Getting Data In

Extract parent folder and sub folder path from windows and nix format

ramuzzini
Path Finder

Need some assistance with creating a query where I am trying to capture the parent folder and the 1st child folder respectively from a print output log that has both windows and linux folder paths.  Sample data and folder paths I am trying to get in a capture group is in bold.

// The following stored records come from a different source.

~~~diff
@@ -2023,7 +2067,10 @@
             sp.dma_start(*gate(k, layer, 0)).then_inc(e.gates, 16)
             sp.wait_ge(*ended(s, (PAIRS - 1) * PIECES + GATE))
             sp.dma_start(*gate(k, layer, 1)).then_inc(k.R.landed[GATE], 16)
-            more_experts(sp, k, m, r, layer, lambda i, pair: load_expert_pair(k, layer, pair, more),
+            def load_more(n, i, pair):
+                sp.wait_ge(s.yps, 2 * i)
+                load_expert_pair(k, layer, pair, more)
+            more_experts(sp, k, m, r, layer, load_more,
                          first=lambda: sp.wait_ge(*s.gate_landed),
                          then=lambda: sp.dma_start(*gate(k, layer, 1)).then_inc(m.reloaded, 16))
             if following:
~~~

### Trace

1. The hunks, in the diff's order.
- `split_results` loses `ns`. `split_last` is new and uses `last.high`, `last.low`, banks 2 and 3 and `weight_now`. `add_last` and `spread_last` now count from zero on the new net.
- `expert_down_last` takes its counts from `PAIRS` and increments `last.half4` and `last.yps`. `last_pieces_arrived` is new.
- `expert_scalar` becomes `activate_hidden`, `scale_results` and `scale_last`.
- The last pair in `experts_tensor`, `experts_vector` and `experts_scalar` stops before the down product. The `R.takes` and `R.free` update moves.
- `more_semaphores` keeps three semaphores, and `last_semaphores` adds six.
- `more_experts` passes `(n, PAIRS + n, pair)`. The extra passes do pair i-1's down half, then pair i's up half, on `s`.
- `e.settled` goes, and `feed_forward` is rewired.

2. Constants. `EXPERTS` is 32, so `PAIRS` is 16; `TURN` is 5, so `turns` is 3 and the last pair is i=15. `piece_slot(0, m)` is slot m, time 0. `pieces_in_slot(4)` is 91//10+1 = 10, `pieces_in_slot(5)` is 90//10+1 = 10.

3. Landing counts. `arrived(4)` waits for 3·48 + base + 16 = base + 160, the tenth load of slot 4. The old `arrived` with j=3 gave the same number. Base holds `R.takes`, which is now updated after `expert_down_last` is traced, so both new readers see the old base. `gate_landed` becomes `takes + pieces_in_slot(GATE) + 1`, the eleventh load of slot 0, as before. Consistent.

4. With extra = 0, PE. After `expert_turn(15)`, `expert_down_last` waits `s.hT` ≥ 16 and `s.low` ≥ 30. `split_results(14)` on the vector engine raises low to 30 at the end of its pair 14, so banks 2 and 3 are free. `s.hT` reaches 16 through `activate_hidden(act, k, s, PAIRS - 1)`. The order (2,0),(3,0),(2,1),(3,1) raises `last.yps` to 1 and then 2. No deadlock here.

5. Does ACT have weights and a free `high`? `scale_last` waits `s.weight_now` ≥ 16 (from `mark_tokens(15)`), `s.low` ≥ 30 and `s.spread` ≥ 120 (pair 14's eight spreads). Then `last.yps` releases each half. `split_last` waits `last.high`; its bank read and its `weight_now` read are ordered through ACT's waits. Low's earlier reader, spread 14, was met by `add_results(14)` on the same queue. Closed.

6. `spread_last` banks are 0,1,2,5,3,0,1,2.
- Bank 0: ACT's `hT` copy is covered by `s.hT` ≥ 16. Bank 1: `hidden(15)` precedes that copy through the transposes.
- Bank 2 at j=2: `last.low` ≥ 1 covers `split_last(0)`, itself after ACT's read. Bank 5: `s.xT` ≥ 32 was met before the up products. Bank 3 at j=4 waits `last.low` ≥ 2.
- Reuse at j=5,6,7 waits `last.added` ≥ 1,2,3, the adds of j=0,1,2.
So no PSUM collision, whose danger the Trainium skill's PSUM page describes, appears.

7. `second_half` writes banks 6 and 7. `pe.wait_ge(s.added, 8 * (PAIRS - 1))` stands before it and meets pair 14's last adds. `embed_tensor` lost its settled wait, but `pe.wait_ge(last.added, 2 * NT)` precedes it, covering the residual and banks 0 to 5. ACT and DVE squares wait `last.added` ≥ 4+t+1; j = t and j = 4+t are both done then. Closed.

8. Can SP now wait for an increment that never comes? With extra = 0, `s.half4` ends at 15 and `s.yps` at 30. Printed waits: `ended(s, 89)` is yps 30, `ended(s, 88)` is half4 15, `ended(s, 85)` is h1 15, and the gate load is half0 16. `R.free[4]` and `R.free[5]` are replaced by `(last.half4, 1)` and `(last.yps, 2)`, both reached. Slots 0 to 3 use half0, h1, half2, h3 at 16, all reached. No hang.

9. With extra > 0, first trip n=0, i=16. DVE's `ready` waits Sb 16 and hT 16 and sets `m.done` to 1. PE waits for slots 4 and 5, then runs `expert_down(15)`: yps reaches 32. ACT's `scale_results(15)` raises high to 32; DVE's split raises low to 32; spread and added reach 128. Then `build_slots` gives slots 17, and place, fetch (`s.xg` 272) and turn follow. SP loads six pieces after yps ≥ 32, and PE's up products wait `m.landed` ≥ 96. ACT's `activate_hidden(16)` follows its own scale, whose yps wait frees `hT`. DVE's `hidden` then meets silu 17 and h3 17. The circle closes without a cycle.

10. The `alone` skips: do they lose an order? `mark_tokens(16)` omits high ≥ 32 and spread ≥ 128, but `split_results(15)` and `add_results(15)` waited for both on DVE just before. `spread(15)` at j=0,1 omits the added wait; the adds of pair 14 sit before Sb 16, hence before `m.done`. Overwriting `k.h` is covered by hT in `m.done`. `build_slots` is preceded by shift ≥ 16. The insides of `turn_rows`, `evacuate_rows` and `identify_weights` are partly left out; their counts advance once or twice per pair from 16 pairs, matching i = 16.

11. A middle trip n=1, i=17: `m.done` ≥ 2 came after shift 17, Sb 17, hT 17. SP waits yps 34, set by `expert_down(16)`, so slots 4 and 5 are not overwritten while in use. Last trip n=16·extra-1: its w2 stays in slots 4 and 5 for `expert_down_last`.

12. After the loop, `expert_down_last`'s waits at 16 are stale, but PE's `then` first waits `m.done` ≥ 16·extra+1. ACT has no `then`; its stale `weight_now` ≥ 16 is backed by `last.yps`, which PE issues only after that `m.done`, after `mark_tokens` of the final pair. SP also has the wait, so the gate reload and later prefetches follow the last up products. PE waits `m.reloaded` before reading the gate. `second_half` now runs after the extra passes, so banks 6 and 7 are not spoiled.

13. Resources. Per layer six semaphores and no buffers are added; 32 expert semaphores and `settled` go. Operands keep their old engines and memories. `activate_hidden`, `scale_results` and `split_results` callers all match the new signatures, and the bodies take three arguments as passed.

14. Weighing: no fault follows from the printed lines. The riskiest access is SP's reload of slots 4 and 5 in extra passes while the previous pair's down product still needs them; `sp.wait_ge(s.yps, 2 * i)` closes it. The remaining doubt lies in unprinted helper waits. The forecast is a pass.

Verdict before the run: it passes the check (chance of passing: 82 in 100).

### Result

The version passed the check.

_time,     username,      computer,      printer,      source_dir,      status

2024-09-24 15:32 ,   auser, cmp_auser,  print01_main1,   \\cpn-fs.local\data\program\...,          Printed
2024-09-24 13:57 ,   buser, cmp_buser,  print01_offic1,   c:\program files\documents\...,            Printed
2024-09-24 12:13 ,   cuser, cmp_cuser,  print01_offic2,   \\cpn-fs.local\data\transfer\...,            In queue
2024-09-24 09:26,    buser, cmp_buser,  print01_offic1,   F:\transfers\program\...,                           Printed
2024-09-24 09:26,    buser, cmp_buser,  print01_front1,   \\cpn-fs.local\transfer\program\...,  Printed
2024-09-24 07:19,    auser, cmp_auser,   print01_main1,   \\cpn-fs.local\data\program\....,         In queue

I am currently using a Splunk query where I call these folders in my initial search, but I want to control this using a rex command so I can add an eval command to see if they were printed locally or from a server folder.  Current query is:

index=printLog  source_dir IN ("\\\\cpn-fs.local\data\*", "\\\\cpn-fs.local\transfer\*",  "c:\\program files\\*", " F:\\transfer\\*" )  status== "Printed"
| table status, _time, username, computer, printer, source_dir

I tried using the following rex but didn't get any return:
     | rex field=source_dir "(?i)<FolderPath>(?i[A-Z][a-z]\:|\\\\{1})[^\\\\]+)\\\\[^\\\\]+\\\\)"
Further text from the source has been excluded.